> [Prompt]: Find the lines below that contain the word "middle" and count them. Only the number should be given.

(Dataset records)
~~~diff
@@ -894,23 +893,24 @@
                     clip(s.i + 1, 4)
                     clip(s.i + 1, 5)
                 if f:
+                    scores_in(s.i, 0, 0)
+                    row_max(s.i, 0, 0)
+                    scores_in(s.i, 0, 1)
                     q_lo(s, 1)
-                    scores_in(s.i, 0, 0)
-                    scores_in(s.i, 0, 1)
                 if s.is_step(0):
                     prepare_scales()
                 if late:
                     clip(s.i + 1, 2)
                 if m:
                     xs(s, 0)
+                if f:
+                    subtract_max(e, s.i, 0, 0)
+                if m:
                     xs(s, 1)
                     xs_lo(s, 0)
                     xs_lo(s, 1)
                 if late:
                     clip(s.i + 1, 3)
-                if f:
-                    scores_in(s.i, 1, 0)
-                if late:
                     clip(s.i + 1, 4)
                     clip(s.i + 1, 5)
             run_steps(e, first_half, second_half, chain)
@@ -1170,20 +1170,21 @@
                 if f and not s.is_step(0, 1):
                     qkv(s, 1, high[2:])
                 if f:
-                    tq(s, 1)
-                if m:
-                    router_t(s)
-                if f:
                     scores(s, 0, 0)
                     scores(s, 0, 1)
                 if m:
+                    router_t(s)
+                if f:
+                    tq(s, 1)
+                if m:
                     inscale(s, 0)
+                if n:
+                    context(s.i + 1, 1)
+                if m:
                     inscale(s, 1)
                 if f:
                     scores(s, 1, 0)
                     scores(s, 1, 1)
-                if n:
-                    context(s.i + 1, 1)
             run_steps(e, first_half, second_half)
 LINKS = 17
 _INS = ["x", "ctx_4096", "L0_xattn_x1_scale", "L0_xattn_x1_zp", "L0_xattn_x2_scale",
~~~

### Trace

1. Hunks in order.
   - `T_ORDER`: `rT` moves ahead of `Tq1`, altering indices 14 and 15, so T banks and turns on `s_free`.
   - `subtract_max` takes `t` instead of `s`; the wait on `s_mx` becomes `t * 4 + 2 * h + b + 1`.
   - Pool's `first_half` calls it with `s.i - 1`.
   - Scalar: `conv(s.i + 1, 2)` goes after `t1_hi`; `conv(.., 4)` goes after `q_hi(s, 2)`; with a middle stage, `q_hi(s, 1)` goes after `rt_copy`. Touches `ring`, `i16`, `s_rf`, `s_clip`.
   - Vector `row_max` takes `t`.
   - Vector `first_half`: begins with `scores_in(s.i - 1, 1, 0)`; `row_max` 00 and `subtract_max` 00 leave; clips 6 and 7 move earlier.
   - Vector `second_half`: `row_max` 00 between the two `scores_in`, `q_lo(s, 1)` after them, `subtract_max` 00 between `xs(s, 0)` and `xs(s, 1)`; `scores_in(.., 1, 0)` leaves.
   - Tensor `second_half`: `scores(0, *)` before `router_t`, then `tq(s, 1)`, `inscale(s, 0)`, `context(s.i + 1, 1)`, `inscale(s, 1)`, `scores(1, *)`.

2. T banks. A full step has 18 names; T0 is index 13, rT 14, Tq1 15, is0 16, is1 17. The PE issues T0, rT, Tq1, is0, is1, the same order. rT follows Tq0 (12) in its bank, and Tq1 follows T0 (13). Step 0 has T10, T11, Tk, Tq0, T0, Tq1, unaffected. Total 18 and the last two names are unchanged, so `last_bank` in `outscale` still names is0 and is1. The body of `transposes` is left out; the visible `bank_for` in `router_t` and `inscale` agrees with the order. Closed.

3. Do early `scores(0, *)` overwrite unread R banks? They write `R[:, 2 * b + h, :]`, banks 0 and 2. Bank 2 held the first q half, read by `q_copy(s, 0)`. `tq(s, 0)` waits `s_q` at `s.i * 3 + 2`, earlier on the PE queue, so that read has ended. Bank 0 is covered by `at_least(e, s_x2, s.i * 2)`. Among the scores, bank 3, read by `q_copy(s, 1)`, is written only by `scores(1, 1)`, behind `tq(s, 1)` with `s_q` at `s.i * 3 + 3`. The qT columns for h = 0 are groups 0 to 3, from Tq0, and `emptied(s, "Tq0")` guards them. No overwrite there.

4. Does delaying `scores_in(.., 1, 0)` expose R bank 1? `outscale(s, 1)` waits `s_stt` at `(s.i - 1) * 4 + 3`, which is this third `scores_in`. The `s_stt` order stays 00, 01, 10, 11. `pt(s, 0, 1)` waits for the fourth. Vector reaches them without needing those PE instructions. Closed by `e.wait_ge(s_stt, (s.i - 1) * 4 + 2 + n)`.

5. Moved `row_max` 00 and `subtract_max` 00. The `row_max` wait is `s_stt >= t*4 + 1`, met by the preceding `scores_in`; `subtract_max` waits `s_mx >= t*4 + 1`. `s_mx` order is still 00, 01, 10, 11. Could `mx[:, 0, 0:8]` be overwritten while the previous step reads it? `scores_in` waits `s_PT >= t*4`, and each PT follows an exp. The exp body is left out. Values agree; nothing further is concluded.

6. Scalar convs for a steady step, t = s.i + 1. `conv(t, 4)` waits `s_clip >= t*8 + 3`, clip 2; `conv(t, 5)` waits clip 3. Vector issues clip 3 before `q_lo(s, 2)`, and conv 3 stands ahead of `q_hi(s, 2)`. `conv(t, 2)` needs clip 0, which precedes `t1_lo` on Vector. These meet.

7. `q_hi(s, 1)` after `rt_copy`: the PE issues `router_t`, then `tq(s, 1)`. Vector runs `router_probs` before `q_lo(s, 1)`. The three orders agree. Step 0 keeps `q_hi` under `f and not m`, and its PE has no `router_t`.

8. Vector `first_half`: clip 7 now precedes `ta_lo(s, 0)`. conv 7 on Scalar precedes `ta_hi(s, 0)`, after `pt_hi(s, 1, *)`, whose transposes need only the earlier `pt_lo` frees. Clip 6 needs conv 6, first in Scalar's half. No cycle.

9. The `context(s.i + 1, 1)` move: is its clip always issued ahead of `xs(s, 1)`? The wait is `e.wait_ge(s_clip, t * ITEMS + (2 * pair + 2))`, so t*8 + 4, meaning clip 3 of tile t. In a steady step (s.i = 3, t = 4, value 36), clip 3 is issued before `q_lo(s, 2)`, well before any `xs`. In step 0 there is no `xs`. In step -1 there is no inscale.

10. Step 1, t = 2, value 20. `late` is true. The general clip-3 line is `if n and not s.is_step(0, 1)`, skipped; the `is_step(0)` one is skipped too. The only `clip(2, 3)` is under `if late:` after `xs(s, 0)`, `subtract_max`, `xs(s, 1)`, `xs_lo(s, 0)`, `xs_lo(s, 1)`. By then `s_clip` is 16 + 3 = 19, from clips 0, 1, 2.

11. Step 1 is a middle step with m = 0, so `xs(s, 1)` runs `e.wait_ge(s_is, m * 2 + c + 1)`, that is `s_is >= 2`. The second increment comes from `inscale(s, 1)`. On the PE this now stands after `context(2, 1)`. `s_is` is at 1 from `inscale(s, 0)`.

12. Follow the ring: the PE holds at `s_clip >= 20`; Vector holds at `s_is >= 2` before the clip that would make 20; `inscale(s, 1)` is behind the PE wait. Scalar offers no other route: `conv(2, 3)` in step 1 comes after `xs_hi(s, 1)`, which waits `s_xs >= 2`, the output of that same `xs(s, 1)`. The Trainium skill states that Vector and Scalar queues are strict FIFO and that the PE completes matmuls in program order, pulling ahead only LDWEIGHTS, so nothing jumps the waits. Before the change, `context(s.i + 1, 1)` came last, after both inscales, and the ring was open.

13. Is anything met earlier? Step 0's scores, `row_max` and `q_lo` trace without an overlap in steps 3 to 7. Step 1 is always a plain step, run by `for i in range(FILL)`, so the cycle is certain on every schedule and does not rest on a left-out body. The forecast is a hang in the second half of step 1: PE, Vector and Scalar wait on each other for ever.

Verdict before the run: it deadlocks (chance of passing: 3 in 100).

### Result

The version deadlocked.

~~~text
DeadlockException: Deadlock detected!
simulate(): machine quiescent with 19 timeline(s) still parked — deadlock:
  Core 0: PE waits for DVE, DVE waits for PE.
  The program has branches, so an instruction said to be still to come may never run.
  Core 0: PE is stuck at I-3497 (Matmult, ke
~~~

> [Solution]: 2